De koppeling tussen loon en anciënniteit duwt oudere werknemers uit de markt. Dat zeggen onderzoekers van de Vlerick Business School en het HR-adviesbedrijf Hudson. Zij willen de loonbarema's in de tijd beperken, werknemers meer prestatiegebonden verlonen en meer flexibiliteit inbouwen in de loonpakketten.
Opnieuw wordt de schuld voor de lage werkgelegenheidsgraad bij 55-plussers op de huidige barema's geschoven. Opnieuw wordt de (negatieve) impact van ervaringsbarema's overschat. Het zijn drogredenen die om de zoveel tijd terugkomen. De werkgelegenheid bij ouderen in België is inderdaad aan de lage kant. Momenteel is 45,4 procent van de 55-plussers aan het werk. Dat cijfer stijgt maar ligt nog steeds onder het Europese gemiddelde. Maar het is te kort door te bocht om de schuld te steken op de ervaringsbarema's.
Compositie-effect
De hoge loonspanning tussen jongere en oudere werknemers in België zou, volgens het onderzoek, ouderen uit de markt duwen. Maar de lonen van de oudere werknemers in België zijn niet buitensporig, ook niet na een internationale vergelijking. Laaggeschoolde, oudere werknemers zijn hier relatief minder aan de slag dan in andere Europese landen. Hetzelfde fenomeen zien we in Frankrijk. Het uitvallen van die relatief minder betaalde categorie werknemers uit de arbeidsmarkt vertekent het 'gemiddelde' loon van een oudere werknemer naar boven toe. Het verklaart ook het feit dat België en Frankrijk 'gemiddeld' beter betaalde oudere werknemers hebben. Daardoor is het niet correct om zomaar de gemiddelde verloning naar leeftijd te vergelijken tussen landen.
De Hoge Raad voor Werkgelegenheid stelt terecht in haar laatste advies dat er hier sprake is van een compositie-effect, waardoor het gemiddelde loon voor 55-plussers in België en Frankrijk systematisch wordt vertekend.

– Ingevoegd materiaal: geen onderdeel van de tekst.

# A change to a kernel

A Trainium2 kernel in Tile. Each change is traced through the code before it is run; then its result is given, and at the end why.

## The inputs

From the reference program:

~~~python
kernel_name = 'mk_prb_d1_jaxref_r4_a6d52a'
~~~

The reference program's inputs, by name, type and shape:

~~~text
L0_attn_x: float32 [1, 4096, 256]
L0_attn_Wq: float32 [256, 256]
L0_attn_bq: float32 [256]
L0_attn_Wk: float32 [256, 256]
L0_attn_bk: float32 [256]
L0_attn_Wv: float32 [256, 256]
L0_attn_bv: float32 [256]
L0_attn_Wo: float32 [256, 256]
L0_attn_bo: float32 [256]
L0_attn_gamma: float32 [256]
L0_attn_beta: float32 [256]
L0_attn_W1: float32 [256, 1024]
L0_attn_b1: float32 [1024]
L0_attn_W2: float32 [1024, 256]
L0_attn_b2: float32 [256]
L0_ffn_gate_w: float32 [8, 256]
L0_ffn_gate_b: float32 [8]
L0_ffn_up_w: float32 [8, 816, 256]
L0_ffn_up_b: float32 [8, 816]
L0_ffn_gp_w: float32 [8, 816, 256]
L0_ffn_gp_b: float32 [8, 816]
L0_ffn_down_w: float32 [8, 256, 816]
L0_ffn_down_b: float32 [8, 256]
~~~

België is bovendien geen uitzondering: systemen van verloning naar ervaring bestaan in alle Europese landen. Baremieke verhogingen tot 15 of 20 jaar zijn heel courant. Het is dus ook een fabeltje dat ervaringsbarema's betekenen dat je tot in de eeuwigheid een hoger loon zou krijgen. Je loon zal doorgaans op een bepaald punt bevriezen.
Onproductief
Een ander veelgehoord argument tegen ervaringsbarema's is dat oudere werknemers minder productief zouden zijn. Ze zouden niet meer 'mee met hun tijd' zijn. Deze redenering is niet alleen denigrerend, er is ook geen wetenschappelijk bewijs voor. Aan de basis van deze veronderstelling ligt de vaststelling dat bedrijven met meer oudere werknemers minder productief zouden zijn. Maar opnieuw moet men voorzichtig omspringen met het trekken van conclusies. De Franse econoom Aubert stelde vast dat bedrijven met veel oudere werknemers vaak actief zijn in oudere, minder innovatieve economische takken.
Veel dergelijk onderzoek houdt te weinig rekening met relationele vaardigheden en 'bedrijfsspecifieke' ervaring die een werknemer opbouwt. Oudere werknemers kennen vaak een bedrijf door en door en hebben een uitgebreid netwerk verzameld. Om die reden stelt de Hoge Raad Werkgelegenheid in zijn advies ook dat de resultaten van onderzoek naar de productiviteit van oudere werknemers betwist blijven.
Ten slotte - en nu komen we tot het argument dat het vaakst gehanteerd wordt om de ervaringsbarema's ter discussie te stellen - kan je deze niet verantwoordelijk stellen voor een vervroegde 'uitdrijving van 'de werknemers' uit de arbeidsmarkt.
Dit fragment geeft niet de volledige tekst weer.